== YOUR TASK ==
Copy every line that holds the string "lines" from the data below.

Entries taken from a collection
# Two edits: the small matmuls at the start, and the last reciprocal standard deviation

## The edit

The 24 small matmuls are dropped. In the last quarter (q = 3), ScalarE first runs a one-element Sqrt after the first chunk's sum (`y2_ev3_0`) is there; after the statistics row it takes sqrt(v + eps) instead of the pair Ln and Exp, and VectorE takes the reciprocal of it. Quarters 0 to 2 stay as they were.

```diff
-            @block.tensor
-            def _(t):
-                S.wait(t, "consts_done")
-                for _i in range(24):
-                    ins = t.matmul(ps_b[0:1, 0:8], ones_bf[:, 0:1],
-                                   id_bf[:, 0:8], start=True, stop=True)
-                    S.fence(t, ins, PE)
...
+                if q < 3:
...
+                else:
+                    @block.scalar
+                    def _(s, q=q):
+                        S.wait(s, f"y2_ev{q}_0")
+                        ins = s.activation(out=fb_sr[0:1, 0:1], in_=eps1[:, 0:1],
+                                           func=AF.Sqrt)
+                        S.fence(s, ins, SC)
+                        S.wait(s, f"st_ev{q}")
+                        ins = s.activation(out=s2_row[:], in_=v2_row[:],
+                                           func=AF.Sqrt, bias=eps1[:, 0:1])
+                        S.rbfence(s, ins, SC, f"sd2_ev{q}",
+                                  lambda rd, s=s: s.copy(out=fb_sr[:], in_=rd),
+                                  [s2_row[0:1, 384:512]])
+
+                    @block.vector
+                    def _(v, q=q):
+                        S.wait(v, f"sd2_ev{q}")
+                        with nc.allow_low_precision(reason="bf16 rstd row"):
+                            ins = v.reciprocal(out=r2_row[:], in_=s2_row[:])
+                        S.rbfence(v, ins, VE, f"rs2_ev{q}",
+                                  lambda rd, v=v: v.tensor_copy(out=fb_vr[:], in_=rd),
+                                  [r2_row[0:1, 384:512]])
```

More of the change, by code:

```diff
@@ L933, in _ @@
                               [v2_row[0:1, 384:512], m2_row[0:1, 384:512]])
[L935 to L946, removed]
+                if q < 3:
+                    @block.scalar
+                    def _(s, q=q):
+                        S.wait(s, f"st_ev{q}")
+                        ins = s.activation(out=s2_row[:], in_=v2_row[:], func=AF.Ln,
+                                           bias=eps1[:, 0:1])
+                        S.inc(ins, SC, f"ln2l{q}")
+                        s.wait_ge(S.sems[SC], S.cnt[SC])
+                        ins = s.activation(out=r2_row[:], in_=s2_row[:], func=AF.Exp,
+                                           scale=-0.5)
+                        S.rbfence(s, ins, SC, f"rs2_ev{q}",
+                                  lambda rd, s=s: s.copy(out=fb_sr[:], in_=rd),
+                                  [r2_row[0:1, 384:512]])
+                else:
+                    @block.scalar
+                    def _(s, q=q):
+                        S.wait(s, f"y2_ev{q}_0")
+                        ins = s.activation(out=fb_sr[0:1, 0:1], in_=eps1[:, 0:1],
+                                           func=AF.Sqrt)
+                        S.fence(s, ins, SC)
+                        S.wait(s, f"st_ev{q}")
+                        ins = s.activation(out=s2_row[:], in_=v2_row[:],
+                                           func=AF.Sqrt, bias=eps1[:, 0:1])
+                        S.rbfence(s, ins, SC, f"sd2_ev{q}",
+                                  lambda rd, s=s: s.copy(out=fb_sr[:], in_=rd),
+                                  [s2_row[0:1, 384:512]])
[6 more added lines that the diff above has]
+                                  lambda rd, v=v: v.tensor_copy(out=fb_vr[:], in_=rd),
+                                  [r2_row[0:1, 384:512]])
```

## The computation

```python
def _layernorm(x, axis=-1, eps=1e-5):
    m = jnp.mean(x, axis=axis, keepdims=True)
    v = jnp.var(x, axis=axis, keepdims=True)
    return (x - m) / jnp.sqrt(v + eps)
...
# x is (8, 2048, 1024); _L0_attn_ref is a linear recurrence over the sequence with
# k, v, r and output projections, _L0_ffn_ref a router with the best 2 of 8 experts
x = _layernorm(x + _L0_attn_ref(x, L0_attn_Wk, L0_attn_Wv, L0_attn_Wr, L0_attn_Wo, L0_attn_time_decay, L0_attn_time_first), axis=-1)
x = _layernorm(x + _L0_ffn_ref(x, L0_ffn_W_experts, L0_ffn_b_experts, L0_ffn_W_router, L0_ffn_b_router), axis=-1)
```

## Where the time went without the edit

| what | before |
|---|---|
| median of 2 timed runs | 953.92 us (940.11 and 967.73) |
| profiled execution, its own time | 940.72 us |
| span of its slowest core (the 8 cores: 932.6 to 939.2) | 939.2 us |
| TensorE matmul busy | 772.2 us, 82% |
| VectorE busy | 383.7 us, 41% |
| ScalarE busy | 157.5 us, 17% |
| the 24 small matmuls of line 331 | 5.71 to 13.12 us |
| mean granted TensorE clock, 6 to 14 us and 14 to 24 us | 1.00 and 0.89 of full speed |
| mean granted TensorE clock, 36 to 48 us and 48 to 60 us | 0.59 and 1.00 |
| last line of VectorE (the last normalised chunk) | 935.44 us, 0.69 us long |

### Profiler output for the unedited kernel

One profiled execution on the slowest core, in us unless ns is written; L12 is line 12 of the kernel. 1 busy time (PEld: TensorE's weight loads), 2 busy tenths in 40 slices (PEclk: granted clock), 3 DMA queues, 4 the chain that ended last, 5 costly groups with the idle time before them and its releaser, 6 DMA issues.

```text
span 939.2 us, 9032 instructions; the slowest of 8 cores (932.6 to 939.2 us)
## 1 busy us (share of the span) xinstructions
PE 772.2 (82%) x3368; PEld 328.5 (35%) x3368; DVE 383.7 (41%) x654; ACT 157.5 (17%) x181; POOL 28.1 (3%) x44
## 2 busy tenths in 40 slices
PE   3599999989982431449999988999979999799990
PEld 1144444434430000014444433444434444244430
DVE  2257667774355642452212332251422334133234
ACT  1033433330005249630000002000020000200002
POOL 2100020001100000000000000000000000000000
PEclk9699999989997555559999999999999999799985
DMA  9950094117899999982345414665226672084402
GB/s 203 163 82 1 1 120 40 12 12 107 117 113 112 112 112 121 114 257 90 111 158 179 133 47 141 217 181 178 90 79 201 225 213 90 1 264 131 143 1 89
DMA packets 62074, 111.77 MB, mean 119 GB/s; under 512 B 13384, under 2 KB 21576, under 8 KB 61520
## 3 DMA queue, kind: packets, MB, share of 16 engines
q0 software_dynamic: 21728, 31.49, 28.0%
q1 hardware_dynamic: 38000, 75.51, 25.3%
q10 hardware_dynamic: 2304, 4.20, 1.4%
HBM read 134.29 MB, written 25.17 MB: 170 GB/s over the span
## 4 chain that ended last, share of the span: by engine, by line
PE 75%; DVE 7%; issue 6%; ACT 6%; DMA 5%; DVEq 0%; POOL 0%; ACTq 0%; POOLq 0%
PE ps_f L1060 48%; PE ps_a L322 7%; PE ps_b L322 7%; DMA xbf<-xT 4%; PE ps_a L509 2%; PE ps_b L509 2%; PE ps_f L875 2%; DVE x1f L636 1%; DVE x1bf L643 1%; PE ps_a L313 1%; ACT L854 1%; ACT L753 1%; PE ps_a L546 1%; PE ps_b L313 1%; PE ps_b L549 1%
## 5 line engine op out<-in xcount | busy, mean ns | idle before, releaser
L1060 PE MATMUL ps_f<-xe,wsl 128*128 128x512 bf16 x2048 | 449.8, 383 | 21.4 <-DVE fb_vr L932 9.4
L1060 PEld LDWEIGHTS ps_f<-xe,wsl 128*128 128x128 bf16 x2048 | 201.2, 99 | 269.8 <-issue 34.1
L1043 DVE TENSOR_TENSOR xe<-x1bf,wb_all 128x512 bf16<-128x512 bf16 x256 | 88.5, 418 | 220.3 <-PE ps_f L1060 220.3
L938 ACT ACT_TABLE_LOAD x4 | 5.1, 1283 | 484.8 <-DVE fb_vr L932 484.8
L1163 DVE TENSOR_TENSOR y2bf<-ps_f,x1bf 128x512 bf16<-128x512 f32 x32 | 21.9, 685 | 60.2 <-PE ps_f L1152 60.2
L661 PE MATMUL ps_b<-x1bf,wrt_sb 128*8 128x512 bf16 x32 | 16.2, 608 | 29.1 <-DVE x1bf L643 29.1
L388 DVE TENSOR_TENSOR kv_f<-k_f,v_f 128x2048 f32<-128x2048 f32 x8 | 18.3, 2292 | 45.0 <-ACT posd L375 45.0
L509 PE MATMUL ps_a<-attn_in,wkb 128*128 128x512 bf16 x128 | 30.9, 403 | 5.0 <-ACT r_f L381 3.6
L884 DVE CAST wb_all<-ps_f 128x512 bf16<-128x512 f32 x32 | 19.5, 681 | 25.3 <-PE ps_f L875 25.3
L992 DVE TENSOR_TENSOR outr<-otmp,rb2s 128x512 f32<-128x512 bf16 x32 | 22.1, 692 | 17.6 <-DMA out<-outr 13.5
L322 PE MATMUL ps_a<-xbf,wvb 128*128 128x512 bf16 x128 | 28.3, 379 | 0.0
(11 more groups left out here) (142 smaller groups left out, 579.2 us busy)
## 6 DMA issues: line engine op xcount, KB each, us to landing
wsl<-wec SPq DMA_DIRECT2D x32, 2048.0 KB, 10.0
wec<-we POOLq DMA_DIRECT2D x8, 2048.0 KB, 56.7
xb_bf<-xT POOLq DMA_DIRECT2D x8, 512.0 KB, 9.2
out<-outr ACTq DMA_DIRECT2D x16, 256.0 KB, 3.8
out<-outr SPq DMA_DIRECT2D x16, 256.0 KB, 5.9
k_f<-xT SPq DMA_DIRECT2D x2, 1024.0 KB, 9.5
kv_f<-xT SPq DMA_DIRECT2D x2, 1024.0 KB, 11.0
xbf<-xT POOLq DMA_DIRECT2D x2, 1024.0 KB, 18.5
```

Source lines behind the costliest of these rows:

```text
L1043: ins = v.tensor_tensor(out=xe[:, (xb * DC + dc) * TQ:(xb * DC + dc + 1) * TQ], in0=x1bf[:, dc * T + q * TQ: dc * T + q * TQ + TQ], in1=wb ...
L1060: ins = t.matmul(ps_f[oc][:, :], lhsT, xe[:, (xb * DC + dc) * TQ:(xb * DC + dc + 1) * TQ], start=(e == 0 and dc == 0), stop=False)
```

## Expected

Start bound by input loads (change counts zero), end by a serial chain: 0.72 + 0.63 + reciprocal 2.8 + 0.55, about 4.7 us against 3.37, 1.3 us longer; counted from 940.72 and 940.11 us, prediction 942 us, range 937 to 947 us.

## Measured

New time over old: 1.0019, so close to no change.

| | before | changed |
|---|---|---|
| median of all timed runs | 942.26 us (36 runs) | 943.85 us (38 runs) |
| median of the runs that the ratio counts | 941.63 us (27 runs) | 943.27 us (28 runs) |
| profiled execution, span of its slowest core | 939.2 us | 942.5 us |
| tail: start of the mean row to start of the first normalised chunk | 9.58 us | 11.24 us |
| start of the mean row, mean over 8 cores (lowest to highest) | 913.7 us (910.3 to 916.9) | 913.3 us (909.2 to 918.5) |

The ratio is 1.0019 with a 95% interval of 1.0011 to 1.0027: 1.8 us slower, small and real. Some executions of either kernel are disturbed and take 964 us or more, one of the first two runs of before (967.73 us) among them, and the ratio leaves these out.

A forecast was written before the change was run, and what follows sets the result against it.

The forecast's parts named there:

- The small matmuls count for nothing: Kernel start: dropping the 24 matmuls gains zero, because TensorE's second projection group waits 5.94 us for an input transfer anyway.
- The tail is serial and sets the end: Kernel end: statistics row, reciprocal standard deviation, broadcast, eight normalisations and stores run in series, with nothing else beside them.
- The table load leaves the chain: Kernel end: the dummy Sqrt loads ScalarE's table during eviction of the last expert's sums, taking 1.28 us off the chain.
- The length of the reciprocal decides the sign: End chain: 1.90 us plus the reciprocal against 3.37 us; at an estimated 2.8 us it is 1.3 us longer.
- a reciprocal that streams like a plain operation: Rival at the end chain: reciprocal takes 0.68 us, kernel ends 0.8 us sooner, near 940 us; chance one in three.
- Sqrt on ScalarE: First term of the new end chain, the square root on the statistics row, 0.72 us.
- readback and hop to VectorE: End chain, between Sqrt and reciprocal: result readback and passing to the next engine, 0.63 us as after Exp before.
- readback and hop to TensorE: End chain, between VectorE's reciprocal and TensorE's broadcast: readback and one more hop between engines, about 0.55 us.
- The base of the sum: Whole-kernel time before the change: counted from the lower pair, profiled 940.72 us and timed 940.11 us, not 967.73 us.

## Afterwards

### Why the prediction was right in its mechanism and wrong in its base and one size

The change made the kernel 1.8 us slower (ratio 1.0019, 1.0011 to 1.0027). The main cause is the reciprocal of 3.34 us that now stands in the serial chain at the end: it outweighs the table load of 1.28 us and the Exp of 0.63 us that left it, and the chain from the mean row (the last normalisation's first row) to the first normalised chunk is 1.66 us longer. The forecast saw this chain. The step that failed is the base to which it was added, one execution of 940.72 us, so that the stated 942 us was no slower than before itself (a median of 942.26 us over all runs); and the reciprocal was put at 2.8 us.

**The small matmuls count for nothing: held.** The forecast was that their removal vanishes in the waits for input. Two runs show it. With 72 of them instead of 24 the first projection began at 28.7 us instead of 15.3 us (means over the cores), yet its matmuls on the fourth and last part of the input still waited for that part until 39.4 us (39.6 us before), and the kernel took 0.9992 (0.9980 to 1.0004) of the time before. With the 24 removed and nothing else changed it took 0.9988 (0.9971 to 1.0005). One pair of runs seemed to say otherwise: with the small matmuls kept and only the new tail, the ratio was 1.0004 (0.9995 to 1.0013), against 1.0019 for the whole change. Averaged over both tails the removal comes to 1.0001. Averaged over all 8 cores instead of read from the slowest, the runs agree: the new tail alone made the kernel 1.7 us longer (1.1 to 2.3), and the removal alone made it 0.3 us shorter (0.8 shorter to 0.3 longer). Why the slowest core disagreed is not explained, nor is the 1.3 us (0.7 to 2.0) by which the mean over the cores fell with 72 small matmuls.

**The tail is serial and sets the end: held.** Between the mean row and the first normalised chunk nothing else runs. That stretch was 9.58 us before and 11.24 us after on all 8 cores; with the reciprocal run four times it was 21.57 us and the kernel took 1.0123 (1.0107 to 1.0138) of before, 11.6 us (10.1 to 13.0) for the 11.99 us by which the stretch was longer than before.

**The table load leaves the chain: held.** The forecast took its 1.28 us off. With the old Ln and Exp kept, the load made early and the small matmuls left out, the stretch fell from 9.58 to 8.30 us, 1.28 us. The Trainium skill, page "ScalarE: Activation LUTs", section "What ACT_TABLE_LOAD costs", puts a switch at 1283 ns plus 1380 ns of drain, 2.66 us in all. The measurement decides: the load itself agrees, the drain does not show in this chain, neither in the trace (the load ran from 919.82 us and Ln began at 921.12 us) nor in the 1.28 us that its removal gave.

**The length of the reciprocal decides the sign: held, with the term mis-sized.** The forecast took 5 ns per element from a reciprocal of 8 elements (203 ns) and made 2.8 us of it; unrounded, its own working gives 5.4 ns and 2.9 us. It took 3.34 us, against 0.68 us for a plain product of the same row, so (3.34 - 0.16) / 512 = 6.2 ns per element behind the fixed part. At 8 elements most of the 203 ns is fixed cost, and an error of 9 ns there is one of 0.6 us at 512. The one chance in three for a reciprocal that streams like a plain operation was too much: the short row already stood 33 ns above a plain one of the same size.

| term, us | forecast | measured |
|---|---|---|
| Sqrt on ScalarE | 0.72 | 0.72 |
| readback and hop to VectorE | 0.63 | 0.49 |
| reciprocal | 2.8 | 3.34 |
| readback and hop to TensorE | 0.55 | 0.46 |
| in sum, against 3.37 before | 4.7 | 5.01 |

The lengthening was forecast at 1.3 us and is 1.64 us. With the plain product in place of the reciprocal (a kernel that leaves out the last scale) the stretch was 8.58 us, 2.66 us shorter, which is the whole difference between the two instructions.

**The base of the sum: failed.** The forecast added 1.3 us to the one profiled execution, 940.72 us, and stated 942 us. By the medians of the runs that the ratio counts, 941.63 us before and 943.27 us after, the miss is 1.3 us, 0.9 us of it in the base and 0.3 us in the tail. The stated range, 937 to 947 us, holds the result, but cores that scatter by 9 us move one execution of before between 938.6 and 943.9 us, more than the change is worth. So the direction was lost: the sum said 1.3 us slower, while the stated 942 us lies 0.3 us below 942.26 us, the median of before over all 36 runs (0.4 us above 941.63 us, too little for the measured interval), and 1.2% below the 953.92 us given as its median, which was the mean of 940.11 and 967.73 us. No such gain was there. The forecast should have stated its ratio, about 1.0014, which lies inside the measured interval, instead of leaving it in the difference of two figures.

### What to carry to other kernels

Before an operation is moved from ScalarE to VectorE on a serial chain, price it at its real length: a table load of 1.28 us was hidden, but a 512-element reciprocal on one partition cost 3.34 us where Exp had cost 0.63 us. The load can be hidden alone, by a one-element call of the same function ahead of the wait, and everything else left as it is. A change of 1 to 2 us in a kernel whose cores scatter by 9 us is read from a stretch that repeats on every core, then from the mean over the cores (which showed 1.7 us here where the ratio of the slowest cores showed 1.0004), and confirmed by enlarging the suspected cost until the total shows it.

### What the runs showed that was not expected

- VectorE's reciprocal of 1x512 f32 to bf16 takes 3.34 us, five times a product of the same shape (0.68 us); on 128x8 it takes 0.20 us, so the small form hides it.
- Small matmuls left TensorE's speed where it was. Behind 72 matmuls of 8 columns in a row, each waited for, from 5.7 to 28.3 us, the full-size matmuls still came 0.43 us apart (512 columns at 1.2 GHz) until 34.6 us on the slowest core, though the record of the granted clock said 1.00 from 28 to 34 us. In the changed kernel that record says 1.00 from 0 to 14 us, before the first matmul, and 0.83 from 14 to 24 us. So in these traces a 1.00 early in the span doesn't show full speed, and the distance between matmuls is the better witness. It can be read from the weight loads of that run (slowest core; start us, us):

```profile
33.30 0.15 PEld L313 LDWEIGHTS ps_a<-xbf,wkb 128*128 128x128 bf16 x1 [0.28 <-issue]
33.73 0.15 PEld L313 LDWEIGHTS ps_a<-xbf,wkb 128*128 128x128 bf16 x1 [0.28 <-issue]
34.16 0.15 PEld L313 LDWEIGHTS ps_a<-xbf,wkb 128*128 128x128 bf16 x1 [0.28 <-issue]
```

== EXERCISE SOLUTION ==
[6 more added lines that the diff above has]
Source lines behind the costliest of these rows:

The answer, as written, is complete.